What and Why?
Most of the infections that can occur in your mouth behave quite unlike colds), presumably because your gums, your tongue and the skin inside your cheeks is tougher and less sensitive. But your throat is susceptible to virus attack and reacts in much the same way as your nose.
The special thing about your throat is the tonsils. These are lymph glands spread out just beneath the skin on each side of your throat. They are closely allied with your adenoids, which are similar glands on either side of your nose near its back entrance, where it joins your throat. They are only separated from your tonsils by the thickness of your soft palate, which is the arch of skin over the top of your throat; it frames the hole you can see in the mirror over the root of your tongue.
Virus attack in your nose or throat can easily arouse the protective function of both your tonsils and adenoids, making them sore and swollen.
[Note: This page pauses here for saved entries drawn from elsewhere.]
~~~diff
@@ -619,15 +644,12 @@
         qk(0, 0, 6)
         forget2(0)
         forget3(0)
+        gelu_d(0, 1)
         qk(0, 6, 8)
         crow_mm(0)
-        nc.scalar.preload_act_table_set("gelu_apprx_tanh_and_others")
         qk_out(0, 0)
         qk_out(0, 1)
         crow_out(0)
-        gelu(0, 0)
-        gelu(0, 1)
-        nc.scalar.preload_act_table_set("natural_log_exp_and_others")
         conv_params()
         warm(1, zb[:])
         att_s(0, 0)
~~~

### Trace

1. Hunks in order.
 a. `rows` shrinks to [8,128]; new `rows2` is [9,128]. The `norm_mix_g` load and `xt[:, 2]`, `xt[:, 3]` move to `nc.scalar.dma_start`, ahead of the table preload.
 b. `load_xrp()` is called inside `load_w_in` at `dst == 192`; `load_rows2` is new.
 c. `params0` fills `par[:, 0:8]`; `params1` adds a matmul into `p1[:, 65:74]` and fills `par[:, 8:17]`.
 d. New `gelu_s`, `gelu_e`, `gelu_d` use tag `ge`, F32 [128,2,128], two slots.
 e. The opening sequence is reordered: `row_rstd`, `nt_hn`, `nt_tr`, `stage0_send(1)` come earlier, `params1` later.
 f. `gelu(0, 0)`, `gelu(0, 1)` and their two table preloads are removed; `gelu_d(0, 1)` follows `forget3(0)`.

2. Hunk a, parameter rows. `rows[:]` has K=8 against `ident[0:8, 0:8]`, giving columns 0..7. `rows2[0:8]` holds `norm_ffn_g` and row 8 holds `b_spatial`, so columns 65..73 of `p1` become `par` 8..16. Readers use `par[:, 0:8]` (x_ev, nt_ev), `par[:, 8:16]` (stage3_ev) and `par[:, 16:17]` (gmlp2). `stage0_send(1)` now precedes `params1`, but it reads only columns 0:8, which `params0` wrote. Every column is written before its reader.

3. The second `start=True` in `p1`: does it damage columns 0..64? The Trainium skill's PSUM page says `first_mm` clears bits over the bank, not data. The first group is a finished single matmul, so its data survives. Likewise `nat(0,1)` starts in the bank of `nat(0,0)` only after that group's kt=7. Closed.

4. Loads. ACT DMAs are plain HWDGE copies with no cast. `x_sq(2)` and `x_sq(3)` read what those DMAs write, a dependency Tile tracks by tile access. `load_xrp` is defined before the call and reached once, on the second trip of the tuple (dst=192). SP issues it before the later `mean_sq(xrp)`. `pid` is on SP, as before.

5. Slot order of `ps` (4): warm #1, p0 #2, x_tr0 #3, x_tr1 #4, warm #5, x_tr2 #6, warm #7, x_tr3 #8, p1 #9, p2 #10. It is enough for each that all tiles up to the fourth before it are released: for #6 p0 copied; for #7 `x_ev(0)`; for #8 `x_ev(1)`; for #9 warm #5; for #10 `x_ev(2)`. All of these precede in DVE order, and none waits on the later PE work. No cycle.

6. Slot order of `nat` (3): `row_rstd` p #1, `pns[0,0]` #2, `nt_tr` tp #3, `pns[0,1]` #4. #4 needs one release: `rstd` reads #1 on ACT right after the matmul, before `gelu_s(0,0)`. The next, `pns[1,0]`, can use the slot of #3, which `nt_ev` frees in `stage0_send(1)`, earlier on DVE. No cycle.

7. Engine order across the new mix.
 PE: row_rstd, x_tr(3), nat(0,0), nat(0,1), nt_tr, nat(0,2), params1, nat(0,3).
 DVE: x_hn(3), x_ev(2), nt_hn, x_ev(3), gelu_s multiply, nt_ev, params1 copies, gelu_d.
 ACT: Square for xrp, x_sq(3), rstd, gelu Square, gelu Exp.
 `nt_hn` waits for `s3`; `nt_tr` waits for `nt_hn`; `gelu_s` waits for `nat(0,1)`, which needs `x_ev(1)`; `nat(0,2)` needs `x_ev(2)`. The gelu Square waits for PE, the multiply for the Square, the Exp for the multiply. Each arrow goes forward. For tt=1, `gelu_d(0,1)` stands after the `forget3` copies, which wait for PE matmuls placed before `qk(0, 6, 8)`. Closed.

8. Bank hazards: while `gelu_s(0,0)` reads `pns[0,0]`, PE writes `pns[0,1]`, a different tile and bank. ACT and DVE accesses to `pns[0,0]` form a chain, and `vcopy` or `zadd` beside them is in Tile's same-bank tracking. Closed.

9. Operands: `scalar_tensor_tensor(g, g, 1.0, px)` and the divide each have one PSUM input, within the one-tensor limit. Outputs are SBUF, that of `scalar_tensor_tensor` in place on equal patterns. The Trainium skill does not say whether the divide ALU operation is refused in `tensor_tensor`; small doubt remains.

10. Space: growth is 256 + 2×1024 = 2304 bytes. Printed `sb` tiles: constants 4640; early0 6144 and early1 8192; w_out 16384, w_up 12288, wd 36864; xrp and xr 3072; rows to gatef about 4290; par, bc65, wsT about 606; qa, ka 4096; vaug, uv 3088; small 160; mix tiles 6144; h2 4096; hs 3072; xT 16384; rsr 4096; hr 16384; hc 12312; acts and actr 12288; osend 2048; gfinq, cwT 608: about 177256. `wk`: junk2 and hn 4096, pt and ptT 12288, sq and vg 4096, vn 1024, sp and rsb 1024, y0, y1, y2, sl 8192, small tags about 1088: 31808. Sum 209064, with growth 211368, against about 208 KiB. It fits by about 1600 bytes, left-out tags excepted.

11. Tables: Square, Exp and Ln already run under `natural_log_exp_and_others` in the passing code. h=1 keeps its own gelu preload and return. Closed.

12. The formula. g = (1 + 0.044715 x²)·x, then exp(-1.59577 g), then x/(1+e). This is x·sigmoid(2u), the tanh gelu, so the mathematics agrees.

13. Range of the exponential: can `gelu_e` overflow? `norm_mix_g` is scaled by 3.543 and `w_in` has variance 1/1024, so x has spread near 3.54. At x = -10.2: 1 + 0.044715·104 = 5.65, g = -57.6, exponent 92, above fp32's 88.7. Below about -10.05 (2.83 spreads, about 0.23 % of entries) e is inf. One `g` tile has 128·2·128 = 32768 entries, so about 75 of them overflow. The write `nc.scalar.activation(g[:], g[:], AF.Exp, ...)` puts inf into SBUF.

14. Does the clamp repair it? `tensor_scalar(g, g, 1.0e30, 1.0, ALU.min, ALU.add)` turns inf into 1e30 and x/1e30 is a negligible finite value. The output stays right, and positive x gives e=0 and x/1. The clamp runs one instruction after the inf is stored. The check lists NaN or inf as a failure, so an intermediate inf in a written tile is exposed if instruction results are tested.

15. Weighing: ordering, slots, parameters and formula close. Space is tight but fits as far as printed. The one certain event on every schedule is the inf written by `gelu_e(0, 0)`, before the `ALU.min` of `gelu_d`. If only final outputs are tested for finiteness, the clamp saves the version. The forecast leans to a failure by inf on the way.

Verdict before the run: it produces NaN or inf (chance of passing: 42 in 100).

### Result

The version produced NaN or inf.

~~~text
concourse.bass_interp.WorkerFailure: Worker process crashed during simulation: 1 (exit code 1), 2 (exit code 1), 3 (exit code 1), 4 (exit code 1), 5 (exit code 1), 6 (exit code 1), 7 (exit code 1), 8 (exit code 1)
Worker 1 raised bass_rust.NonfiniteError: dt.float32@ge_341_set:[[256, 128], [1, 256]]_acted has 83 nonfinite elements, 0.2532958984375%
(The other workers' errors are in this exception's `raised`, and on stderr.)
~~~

This may be your most troublesome cold symptom or nasal blockage and catarrh may preponderate; people’s patterns differ. A virus sore throat is commonly accompanied by the other symptoms in some degree, which helps to distinguish it from germ infections.
These are less common, but are important to recognize. One particular type of germ — called Haemolytic Streptococci because they are round, multiply in threads or strips, and can break up blood cells — is able to hang on for long periods in the tonsils and only cause symptoms at intervals. If not overcome properly these germs can cause chronic rheumatic problems many years later. Although that is now rare, safety cannot be taken for granted.
Swollen red tonsils are not usually infected themselves but actively defending skin under attack somewhere nearby. Repeated swelling at frequent intervals is not unhealthy in your early school years if you are well and vigorous despite it.
What can I do?
Advice to maintain and maximise your health
1. A diet including plenty of crisp fibrous food needs a lot of chewing and is mildly abrasive. The muscular massage and scraping this gives your throat at mealtimes keeps the hollows in the tonsil surface clean, and stops your lymph circulation from getting sluggish and congested — far the best direct protection against sore throats. They are usually more nourishing too, adding to your indirect defences. Daily supplements of Vitamin C and Zinc may help too if you get lots of sore throats.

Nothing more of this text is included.